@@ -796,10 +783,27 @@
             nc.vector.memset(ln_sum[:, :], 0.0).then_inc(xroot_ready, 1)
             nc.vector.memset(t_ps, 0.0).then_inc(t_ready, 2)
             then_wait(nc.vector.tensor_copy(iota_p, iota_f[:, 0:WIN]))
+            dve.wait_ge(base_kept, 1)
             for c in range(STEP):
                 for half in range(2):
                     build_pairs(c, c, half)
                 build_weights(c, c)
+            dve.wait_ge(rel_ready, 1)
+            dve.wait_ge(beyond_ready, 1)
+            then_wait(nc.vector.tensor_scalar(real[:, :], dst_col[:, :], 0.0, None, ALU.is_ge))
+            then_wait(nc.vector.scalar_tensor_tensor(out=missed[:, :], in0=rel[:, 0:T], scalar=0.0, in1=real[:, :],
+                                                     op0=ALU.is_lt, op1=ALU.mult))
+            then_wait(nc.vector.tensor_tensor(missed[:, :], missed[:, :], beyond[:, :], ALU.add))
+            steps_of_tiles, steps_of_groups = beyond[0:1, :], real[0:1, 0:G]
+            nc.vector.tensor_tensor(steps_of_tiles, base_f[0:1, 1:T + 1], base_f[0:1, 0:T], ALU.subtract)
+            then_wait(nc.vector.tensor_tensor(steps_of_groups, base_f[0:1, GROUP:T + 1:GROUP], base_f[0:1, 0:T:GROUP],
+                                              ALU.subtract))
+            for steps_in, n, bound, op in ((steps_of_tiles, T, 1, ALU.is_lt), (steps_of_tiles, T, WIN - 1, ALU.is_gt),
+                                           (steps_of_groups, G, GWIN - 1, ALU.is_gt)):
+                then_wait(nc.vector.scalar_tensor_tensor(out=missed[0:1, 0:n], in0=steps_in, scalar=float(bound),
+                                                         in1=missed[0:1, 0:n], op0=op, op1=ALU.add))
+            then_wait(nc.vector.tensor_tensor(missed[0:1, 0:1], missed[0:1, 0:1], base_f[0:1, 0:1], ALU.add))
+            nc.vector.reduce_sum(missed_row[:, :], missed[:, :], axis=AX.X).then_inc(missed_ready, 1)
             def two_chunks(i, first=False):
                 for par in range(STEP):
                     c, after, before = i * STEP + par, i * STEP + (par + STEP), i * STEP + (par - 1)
▬▬▬▬▬▬
### WHAT THIS TASK INVOLVES
Give again, word for word, every line of the listing above from the one with "nc.vector.memset(ln_sum[:, :], 0.0).then_inc(xroot_ready, 1)" to the one with "beyond[0:1, :], real[0:1, 0:G]", both inclusive, and nothing beyond them.

### EXERCISE SOLUTION
             nc.vector.memset(ln_sum[:, :], 0.0).then_inc(xroot_ready, 1)
             nc.vector.memset(t_ps, 0.0).then_inc(t_ready, 2)
             then_wait(nc.vector.tensor_copy(iota_p, iota_f[:, 0:WIN]))
+            dve.wait_ge(base_kept, 1)
             for c in range(STEP):
                 for half in range(2):
                     build_pairs(c, c, half)
                 build_weights(c, c)
+            dve.wait_ge(rel_ready, 1)
+            dve.wait_ge(beyond_ready, 1)
+            then_wait(nc.vector.tensor_scalar(real[:, :], dst_col[:, :], 0.0, None, ALU.is_ge))
+            then_wait(nc.vector.scalar_tensor_tensor(out=missed[:, :], in0=rel[:, 0:T], scalar=0.0, in1=real[:, :],
+                                                     op0=ALU.is_lt, op1=ALU.mult))
+            then_wait(nc.vector.tensor_tensor(missed[:, :], missed[:, :], beyond[:, :], ALU.add))
+            steps_of_tiles, steps_of_groups = beyond[0:1, :], real[0:1, 0:G]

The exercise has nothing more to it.